Die Frau kommt zu mir, fast gemächlich, und sagt nur leise: „Was ist Ihnen denn passiert?“
„Was mir passiert ist, du dumme Sau!“, schreie ich und erkenne mich gar nicht wieder. Sonst lege ich eigentlich sehr viel Wert auf die Höflichkeitsform. „Du hast die Tür aufgemacht, ohne nach hinten zu gucken!“
„Oh, das tut mir leid“, sagt sie und hält sich die Hand vor den Mund. „Sie waren aber auch ziemlich schnell unterwegs.“
„Was hat das damit zu tun, olle Zippe!“, schreie ich und verstehe gar nicht, welche Worte mir plötzlich in den Mund kommen. Sonst bin ich immer beherrscht, sogar meinem Vater gegenüber.
„Nun ja“, sagt sie und nimmt eigenartig lässig den Kopf zurück, „am besten rufen wir die Polizei und lassen das den Anwalt regeln.“
„Den Anwalt regeln!“, schreie ich wieder. „Fällt dir dazu mehr nicht ein, wenn du mir hier gerade das Bein zertrümmert hast?“
Sie antwortet nun gar nicht mehr, schüttelt nur leicht den Kopf und nimmt ruhig ihr Handy.
Ich kann mich kaum beherrschen und will aufspringen und ihr das aus der Hand schlagen. Hat sie gar kein Mitgefühl?
Aber ich knicke regelrecht ein, als würde beim Übergang zum Falsett die Stimme versagen.
Durchatmend sage ich mir: Ruhig! Ganz ruhig bleiben! Achtsamkeit!

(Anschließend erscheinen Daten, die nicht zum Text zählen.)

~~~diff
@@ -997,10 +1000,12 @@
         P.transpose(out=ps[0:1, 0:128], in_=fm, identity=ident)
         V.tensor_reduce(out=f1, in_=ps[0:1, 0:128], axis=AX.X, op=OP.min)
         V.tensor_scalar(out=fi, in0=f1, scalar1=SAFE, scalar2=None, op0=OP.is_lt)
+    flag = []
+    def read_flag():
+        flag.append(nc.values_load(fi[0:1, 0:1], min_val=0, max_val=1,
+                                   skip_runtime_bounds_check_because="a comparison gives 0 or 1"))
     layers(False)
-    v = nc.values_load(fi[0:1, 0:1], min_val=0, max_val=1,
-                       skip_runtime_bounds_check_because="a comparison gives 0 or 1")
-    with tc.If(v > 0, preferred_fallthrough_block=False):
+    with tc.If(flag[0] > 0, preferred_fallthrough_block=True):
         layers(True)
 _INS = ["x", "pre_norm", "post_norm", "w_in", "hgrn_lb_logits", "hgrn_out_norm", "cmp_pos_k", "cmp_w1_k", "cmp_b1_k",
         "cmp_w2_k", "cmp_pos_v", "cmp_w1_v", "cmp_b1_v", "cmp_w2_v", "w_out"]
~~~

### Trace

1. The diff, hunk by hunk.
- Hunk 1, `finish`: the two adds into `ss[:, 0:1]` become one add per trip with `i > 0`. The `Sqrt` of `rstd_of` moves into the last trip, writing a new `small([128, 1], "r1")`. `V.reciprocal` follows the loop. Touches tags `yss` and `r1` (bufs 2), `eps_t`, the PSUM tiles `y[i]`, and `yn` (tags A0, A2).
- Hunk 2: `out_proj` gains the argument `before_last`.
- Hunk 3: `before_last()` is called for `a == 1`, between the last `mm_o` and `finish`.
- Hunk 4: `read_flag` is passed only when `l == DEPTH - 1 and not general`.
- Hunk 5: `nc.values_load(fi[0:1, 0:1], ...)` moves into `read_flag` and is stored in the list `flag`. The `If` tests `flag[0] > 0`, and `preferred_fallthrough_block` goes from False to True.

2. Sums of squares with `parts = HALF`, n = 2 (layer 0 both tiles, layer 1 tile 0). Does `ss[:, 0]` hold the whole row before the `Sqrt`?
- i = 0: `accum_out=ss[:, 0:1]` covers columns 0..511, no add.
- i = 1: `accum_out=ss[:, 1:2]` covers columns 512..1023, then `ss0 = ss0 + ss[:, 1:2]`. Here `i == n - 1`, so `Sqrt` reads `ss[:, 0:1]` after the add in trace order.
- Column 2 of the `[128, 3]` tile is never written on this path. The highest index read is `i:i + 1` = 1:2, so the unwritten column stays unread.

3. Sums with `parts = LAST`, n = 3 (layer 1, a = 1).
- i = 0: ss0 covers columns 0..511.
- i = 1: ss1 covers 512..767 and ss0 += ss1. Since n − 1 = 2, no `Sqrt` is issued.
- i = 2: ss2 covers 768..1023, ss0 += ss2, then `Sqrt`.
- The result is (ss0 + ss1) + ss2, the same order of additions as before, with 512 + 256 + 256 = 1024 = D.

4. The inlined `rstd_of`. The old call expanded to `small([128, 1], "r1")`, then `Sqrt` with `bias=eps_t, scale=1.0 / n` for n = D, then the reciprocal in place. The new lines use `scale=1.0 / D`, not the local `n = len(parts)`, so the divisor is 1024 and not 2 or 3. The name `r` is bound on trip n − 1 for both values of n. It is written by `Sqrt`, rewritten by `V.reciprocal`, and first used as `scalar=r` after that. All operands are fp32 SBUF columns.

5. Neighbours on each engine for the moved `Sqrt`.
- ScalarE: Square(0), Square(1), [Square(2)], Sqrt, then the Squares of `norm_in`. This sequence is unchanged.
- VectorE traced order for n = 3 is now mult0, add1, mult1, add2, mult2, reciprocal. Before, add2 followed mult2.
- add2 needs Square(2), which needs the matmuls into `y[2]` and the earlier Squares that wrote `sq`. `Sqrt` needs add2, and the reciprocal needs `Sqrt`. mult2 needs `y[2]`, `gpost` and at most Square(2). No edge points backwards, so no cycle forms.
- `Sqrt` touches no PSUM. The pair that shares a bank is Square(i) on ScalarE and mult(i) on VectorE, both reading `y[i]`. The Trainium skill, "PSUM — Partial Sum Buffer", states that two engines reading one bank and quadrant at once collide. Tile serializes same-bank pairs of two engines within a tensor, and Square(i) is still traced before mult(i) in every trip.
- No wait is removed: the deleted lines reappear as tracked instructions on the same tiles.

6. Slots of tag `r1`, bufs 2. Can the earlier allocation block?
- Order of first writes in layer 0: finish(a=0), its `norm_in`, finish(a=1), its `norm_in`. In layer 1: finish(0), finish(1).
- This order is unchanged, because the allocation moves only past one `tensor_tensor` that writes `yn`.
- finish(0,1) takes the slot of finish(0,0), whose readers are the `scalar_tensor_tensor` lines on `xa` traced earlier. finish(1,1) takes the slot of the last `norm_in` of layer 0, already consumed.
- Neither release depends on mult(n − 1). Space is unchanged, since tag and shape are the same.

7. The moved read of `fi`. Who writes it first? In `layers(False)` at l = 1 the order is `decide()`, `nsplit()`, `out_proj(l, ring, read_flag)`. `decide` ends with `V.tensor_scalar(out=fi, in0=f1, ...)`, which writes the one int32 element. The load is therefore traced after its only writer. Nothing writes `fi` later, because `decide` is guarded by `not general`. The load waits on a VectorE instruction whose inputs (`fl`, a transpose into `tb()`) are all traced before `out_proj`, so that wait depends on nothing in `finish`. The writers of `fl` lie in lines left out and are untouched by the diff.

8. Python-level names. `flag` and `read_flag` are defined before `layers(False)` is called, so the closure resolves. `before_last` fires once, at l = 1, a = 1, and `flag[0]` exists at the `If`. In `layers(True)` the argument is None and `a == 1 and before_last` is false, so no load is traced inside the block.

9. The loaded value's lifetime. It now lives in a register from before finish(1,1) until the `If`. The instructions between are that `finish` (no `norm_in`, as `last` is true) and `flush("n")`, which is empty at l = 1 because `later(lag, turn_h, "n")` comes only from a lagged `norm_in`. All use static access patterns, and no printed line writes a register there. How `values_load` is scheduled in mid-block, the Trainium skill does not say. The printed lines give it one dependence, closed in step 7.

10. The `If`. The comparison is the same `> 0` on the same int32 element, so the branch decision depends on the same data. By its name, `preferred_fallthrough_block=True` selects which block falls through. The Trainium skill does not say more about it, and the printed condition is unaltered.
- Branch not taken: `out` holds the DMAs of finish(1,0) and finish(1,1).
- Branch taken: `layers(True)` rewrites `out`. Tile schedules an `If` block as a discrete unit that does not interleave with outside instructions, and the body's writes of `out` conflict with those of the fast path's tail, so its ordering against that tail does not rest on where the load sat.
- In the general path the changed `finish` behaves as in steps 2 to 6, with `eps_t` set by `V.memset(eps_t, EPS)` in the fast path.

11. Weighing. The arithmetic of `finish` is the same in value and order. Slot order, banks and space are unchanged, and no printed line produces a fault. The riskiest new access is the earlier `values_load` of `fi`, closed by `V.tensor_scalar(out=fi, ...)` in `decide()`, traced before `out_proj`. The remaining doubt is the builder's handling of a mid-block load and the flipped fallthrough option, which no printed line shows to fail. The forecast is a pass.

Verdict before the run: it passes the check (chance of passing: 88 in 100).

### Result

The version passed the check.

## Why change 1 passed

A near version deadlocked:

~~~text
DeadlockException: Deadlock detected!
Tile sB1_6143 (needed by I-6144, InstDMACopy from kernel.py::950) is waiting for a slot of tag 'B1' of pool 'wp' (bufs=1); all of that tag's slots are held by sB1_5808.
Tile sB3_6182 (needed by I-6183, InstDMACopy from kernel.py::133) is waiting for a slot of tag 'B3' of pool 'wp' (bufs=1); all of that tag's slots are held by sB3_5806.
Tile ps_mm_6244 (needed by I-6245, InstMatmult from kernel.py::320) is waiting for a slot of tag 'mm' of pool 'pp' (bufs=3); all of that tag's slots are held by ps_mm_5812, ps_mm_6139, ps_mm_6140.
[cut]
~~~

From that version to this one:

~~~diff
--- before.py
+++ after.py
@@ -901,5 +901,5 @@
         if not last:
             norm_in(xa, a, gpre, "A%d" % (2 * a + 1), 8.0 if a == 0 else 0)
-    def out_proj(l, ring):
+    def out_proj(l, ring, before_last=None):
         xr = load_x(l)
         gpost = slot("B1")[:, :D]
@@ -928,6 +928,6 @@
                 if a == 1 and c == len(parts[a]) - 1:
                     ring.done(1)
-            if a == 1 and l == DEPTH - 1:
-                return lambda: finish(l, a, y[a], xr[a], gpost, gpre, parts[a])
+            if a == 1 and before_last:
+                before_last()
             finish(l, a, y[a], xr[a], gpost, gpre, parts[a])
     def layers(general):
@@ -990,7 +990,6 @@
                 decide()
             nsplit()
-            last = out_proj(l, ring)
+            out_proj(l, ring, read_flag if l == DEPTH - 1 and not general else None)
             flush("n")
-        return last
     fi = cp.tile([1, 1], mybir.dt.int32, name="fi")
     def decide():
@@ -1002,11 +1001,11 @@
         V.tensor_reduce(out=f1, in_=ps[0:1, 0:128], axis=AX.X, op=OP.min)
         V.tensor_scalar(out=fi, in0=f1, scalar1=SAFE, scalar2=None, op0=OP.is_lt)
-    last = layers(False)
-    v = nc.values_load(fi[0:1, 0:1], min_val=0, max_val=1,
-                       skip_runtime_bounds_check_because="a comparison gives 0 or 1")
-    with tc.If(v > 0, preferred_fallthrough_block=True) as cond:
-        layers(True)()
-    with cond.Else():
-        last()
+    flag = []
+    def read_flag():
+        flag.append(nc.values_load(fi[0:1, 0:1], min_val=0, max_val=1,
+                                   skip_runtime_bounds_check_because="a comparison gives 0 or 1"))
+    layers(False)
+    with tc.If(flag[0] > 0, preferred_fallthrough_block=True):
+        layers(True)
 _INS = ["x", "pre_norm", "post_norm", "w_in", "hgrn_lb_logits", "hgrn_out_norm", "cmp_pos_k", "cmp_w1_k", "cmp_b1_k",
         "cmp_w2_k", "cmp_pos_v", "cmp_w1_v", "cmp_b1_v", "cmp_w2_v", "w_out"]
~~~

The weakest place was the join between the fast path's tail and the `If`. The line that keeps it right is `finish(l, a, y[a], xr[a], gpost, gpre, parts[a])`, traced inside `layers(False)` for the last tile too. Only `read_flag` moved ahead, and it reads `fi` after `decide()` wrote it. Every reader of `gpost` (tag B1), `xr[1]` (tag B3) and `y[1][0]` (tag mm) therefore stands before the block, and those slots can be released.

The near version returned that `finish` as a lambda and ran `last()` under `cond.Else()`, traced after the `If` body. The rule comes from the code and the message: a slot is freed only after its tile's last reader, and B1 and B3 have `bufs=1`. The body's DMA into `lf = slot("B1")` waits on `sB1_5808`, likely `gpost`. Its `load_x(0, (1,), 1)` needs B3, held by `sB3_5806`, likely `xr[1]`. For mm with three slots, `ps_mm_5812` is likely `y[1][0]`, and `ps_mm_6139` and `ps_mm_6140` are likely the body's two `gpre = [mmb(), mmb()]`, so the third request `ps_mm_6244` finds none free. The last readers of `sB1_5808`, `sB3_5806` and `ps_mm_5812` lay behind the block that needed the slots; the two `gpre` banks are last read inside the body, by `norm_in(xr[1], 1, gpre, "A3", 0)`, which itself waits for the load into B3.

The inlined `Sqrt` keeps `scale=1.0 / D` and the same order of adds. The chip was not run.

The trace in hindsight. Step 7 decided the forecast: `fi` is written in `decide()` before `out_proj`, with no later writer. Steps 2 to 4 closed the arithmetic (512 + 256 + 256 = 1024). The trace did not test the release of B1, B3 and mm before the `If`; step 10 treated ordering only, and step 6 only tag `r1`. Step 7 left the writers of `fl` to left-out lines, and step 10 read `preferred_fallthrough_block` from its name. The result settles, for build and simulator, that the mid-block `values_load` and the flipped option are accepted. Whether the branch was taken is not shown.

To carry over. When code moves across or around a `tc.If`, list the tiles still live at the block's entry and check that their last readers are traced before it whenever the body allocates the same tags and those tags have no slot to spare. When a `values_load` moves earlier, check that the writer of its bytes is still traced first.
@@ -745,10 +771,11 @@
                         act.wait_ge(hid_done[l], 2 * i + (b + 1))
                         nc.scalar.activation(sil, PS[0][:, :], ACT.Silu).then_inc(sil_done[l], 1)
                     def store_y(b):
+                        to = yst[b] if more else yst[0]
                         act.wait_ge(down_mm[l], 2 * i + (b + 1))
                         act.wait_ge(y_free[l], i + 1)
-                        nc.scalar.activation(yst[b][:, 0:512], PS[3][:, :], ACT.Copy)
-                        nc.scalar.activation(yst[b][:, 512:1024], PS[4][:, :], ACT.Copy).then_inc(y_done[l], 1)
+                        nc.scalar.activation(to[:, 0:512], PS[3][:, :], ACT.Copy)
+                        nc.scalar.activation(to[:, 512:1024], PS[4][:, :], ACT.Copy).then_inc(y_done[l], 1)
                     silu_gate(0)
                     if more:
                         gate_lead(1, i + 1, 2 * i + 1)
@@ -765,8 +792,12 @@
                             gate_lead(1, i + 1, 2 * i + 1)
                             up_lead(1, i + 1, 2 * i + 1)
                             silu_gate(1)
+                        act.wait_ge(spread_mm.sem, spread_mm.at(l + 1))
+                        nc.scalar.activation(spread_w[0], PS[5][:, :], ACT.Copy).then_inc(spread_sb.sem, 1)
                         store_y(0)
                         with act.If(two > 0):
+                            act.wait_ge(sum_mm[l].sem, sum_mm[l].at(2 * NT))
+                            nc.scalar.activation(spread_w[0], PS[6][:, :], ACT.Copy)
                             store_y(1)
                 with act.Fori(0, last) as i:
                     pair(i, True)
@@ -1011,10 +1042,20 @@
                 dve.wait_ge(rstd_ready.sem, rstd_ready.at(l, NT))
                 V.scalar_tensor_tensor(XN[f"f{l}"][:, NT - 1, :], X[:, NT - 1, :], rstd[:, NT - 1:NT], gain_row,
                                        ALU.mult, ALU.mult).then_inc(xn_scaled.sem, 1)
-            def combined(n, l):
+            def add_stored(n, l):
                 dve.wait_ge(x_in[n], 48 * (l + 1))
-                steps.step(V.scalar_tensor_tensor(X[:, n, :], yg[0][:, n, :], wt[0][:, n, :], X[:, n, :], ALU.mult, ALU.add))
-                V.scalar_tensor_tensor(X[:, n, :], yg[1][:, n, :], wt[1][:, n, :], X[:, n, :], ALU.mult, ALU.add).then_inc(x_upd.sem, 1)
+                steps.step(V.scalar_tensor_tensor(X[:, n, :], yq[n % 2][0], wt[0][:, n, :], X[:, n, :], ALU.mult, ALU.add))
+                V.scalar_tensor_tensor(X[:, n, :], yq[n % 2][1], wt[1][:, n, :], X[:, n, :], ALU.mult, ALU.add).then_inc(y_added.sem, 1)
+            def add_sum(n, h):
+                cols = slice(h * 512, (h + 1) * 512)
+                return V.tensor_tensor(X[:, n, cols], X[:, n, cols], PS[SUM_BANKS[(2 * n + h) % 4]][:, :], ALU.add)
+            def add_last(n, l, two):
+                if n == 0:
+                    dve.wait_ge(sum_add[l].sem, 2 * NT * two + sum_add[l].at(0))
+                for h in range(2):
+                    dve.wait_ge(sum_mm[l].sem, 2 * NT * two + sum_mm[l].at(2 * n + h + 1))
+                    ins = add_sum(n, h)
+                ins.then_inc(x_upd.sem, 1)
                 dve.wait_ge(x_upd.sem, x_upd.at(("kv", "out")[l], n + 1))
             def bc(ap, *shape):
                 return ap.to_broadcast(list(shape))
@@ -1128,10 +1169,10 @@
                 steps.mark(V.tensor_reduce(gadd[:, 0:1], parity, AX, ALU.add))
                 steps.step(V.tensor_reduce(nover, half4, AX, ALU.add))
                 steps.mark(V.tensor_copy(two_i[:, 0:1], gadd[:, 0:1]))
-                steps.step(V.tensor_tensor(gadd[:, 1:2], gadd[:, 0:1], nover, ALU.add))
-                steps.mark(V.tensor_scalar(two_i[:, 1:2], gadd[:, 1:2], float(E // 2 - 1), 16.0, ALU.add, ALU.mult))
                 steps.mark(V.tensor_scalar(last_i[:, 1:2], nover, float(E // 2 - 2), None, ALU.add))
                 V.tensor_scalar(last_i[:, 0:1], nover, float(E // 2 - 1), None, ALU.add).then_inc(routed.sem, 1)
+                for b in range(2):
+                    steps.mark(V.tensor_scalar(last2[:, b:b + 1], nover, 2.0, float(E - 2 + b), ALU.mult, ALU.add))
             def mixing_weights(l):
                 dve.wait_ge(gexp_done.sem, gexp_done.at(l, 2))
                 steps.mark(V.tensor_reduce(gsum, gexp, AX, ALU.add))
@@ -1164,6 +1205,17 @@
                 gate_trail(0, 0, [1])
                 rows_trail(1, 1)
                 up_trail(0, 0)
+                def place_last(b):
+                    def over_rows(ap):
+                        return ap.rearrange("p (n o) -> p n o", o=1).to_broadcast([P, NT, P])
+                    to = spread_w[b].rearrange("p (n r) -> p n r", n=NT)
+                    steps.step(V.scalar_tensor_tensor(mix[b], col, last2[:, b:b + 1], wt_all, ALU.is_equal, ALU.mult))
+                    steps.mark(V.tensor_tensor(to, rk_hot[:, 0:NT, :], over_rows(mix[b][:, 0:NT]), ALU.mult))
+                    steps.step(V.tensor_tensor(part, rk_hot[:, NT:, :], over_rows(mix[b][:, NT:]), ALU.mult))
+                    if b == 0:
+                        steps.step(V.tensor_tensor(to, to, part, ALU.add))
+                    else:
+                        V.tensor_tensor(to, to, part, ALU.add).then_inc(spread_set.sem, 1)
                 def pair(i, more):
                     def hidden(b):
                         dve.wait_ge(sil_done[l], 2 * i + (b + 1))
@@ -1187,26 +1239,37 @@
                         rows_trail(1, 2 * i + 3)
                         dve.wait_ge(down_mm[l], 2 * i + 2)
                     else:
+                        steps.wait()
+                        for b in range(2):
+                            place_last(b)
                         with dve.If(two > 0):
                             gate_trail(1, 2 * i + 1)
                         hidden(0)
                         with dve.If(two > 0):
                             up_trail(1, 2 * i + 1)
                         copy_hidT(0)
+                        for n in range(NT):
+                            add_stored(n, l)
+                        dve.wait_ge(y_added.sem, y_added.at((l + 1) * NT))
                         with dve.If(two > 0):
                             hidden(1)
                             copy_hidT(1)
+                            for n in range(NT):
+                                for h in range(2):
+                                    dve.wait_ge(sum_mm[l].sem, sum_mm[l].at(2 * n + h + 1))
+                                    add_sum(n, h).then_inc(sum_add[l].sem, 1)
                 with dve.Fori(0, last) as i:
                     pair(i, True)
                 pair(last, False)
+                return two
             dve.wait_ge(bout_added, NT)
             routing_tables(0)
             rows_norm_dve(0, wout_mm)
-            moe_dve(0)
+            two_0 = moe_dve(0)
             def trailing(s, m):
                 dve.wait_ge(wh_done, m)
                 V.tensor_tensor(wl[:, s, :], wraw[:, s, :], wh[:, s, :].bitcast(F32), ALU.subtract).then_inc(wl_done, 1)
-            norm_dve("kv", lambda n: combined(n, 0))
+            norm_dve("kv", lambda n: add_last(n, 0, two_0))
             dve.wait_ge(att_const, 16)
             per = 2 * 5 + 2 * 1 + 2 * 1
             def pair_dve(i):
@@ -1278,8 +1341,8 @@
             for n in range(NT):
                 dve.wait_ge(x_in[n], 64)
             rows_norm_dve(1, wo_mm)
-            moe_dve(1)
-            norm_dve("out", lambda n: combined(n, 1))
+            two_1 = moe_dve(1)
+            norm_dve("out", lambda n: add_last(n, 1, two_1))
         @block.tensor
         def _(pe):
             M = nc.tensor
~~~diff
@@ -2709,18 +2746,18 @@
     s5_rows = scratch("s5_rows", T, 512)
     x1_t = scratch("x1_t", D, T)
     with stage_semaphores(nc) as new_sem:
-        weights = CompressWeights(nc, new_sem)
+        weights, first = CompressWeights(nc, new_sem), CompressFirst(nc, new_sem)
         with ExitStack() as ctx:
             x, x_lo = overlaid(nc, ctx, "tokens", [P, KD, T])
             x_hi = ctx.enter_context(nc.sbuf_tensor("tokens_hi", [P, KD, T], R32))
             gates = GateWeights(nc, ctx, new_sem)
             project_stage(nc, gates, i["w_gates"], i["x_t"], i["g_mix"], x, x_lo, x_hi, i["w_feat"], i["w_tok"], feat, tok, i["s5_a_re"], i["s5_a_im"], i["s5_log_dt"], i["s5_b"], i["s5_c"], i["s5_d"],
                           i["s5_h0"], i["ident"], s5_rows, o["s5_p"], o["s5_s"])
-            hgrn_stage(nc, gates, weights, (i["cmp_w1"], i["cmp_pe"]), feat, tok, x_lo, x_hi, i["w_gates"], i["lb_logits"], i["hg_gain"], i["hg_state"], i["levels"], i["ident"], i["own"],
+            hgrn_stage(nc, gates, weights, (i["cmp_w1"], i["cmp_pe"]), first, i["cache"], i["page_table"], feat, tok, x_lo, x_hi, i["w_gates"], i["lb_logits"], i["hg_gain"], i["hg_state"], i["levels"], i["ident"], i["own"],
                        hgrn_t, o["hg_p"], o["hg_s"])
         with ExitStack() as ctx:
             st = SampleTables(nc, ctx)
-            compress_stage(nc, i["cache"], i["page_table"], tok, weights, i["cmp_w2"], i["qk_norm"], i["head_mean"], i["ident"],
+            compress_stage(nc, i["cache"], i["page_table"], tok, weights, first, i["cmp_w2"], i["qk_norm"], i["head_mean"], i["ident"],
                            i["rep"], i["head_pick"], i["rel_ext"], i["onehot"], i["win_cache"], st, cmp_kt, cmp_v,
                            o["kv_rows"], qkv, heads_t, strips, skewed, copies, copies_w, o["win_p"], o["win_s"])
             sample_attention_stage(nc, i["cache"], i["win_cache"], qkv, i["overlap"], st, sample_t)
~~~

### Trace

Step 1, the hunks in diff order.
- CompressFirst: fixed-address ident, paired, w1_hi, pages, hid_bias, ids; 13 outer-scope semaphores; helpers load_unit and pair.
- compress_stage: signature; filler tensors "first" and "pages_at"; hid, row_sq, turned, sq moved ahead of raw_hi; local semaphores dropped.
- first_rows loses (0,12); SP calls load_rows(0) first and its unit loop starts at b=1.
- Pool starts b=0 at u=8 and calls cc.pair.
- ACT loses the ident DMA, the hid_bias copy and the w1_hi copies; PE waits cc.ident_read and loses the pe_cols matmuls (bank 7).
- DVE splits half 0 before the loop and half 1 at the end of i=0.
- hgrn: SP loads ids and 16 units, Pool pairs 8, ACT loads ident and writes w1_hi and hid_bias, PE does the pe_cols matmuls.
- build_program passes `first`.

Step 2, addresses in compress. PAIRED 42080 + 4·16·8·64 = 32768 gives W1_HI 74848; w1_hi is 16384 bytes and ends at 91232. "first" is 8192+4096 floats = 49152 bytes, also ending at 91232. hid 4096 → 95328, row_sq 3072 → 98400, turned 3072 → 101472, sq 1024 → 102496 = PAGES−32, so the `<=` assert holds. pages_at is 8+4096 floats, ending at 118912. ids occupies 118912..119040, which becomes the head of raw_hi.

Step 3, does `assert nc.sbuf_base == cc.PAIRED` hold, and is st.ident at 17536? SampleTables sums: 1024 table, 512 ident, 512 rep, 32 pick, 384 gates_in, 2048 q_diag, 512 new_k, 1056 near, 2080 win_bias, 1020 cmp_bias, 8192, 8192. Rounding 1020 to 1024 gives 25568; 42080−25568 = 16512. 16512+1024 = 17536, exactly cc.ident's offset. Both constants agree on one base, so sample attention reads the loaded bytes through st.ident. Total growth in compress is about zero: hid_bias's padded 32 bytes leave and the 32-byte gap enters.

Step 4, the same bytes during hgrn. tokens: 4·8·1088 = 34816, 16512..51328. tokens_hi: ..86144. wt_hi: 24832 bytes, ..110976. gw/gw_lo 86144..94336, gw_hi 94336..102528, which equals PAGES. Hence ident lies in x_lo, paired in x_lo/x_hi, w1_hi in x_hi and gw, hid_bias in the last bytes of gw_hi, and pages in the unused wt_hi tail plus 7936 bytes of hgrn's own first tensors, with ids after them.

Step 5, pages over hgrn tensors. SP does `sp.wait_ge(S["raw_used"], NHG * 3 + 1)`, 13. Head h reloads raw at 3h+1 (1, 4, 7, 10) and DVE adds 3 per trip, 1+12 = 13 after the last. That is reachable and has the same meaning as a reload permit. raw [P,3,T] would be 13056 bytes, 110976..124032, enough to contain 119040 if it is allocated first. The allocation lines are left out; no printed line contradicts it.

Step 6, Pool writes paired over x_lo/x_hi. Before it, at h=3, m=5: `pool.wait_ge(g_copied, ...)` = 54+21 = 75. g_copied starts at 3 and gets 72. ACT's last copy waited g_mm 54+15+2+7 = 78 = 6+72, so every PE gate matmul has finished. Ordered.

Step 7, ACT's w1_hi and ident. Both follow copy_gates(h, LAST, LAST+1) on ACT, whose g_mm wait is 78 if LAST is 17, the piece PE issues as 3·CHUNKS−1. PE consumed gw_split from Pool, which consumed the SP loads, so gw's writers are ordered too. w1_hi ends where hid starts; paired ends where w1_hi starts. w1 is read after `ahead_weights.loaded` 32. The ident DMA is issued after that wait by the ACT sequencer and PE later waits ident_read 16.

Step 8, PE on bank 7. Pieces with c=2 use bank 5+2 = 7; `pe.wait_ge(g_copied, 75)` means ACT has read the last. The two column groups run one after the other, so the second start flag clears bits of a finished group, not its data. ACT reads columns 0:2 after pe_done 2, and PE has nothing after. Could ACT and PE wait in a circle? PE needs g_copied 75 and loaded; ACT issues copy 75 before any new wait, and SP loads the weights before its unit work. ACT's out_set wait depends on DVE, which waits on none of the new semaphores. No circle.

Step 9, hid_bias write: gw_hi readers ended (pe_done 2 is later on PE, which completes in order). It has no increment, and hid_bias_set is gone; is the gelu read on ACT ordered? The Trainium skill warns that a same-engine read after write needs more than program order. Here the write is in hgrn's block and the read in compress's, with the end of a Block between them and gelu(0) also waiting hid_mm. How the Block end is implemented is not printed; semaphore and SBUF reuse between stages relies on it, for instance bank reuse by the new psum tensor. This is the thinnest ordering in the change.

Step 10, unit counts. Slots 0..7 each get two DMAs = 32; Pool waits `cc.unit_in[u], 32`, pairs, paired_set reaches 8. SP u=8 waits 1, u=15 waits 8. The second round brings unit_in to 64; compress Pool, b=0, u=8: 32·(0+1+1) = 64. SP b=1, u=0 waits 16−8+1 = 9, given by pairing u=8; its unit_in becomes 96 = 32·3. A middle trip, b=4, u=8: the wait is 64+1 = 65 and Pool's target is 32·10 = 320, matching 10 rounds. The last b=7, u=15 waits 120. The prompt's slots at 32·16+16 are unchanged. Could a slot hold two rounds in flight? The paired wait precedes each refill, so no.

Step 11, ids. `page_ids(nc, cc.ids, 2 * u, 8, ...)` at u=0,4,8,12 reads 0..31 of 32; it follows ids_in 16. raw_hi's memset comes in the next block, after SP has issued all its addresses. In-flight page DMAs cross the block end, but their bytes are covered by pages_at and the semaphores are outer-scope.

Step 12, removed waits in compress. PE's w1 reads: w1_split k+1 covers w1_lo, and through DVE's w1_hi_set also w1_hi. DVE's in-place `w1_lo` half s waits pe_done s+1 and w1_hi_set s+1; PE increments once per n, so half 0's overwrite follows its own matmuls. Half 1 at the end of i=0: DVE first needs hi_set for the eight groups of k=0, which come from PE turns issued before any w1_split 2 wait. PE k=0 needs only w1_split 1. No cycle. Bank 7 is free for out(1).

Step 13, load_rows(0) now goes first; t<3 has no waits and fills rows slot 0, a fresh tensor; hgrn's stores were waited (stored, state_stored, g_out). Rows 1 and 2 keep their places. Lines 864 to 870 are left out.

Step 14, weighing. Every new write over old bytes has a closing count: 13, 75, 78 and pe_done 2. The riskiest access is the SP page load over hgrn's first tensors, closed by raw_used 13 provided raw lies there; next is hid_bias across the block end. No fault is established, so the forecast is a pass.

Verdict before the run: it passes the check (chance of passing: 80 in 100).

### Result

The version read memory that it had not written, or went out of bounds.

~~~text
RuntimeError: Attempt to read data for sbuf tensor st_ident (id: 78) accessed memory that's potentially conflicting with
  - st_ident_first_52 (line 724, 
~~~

Ich setze mich auf den Hosenboden, reibe mir das Knie und greife wie instinktiv nach meinem Handy. Es ist einmal in der Mitte durchgebrochen, als hätte es jemand über der Tischkante abgenickt. Ich starre darauf wie auf ein unlesbares Notenblatt, und ich denke daran, wo ich mich überhaupt befinde: An einer Stelle, die ganz woanders liegt als auf dem Weg zu meinem Büro oder zu dem Musikhaus.
Ich schaue hoch zu der Frau. Sie spricht an ihrem Handy, als würde sie sich nur ruhig mit ihrer besten Freundin austauschen. Sie geht zu ihrem Auto und schaut sich die offene Fahrertür an, wohl auf Anweisung desjenigen, mit dem sie spricht. Einmal schaut sie auch zu mir herunter. Dabei zieht sie nur die Augenbrauen hoch, fast so wie ein Musiklehrer, der schon bei den ersten Tönen merkt, dass der, der vorsingt, nichts von Musik versteht. Sie wirft mit einer kaum merklichen Bewegung des Ellenbogens die Autotür zu.
Plötzlich kommt mir der Gedanke, dass diese Frau eigentlich sehr verführerisch aussieht. Sie trägt eine offene Bluse und eindeutig keinen BH.
Ich komme mir auf einmal schmutzig vor.